Debiasing Multimodal Large Language Models via Noise-Aware Preference Optimization
Zefeng Zhang, Hengzhu Tang, Jiawei Sheng, Zhenyu Zhang, Yiming Ren, Zhenyang Li, Dawei Yin, Duohe Ma, Tingwen Liu
TL;DR
This work addresses modality bias in multimodal large language models by reframing debiasing as a preference optimization problem. It introduces RLAIF-V-Bias, a biased-data dataset constructed by perturbing modalities, and NaPO, a noise-aware optimization method that combines a negative Box-Cox transformed MAE with BCE-based DPO, adapting the loss weight via a dynamic noise-robust coefficient $q$. Empirical results on bias and hallucination benchmarks show substantial reductions in language and vision priors and fewer hallucinations, with ablations illustrating the importance of dynamic weighting and data-type synergy. The approach preserves existing model capabilities while improving cross-modal integration, offering a practical path to more reliable multimodal reasoning in real-world deployments. Key theoretical and empirical contributions include the formulation of NaPO, adaptive loss weighting, and evidence that modality-balanced training reduces errors beyond simple data balancing.
Abstract
Multimodal Large Language Models excel in various tasks, yet often struggle with modality bias, where the model tends to rely heavily on a single modality and overlook critical information in other modalities, which leads to incorrect focus and generating irrelevant responses.
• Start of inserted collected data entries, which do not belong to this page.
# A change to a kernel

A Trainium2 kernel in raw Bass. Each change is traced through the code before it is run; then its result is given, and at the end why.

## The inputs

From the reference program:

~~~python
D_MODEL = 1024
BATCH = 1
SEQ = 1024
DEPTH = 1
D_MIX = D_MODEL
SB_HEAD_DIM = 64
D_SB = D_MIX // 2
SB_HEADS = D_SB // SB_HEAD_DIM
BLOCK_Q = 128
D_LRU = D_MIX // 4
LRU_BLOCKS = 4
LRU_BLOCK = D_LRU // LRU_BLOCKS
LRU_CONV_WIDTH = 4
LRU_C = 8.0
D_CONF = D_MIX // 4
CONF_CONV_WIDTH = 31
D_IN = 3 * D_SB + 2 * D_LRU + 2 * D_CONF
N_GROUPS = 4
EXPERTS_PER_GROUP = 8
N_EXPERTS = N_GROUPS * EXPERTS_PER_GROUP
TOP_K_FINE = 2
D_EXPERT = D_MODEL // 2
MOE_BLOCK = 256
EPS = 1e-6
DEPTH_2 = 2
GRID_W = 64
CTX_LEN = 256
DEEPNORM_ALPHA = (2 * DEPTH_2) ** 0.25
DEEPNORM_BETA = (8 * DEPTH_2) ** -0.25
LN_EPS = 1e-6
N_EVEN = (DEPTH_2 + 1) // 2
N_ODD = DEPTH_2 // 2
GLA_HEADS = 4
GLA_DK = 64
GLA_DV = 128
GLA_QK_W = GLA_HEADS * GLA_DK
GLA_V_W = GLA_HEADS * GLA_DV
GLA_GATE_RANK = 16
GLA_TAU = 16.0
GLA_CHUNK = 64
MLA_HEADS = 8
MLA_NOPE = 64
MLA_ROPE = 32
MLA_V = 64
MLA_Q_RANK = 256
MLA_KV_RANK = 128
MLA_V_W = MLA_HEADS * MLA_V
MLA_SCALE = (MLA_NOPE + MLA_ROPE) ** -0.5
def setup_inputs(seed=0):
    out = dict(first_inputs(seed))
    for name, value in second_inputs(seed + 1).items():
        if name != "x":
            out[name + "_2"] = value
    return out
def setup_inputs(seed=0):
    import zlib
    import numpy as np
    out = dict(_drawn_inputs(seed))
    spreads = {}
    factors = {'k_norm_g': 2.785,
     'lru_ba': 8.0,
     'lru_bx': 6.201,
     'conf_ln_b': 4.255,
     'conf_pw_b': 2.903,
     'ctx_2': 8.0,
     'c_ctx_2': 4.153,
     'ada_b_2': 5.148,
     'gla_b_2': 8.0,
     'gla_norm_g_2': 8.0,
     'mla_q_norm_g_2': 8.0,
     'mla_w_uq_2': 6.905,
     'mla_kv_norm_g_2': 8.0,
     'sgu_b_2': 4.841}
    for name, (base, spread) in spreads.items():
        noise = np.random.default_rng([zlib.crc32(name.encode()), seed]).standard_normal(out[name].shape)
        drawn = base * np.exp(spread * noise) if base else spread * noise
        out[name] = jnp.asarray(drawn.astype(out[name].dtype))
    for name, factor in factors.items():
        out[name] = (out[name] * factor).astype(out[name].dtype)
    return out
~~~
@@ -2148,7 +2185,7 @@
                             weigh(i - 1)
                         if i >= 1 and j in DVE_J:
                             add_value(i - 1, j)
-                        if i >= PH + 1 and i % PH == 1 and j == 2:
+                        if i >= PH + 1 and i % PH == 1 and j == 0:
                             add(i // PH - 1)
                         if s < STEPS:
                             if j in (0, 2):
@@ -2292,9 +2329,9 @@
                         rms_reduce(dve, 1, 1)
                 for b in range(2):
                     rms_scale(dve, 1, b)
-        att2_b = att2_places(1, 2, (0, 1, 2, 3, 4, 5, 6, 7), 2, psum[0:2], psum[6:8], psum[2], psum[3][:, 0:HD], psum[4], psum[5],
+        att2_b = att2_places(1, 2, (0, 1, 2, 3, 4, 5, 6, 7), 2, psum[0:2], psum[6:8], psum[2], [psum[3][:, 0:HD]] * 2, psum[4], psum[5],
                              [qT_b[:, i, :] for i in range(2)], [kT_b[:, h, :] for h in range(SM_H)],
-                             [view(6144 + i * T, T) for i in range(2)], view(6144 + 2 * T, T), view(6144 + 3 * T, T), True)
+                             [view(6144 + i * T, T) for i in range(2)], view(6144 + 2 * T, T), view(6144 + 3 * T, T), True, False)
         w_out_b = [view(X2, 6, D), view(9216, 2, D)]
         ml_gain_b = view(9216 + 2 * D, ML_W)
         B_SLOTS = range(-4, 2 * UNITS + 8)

In this paper, we propose using the paradigm of preference optimization to solve the modality bias problem, including RLAIFVBias, a debiased preference optimization dataset, and a Noise Aware Preference Optimization algorithm. Specifically, we first construct the dataset by introducing perturbations to reduce the informational content of certain modalities, compelling the model to rely on a specific modality when generating negative responses. To address the inevitable noise in automatically constructed data, we combine the noise robust Mean Absolute Error with the Binary Cross Entropy in Direct Preference Optimization by a negative Box Cox transformation, and dynamically adjust the algorithm noise robustness based on the evaluated noise levels in the data. Extensive experiments validate our approach, demonstrating not only its effectiveness in mitigating modality bias but also its significant role in minimizing hallucinations.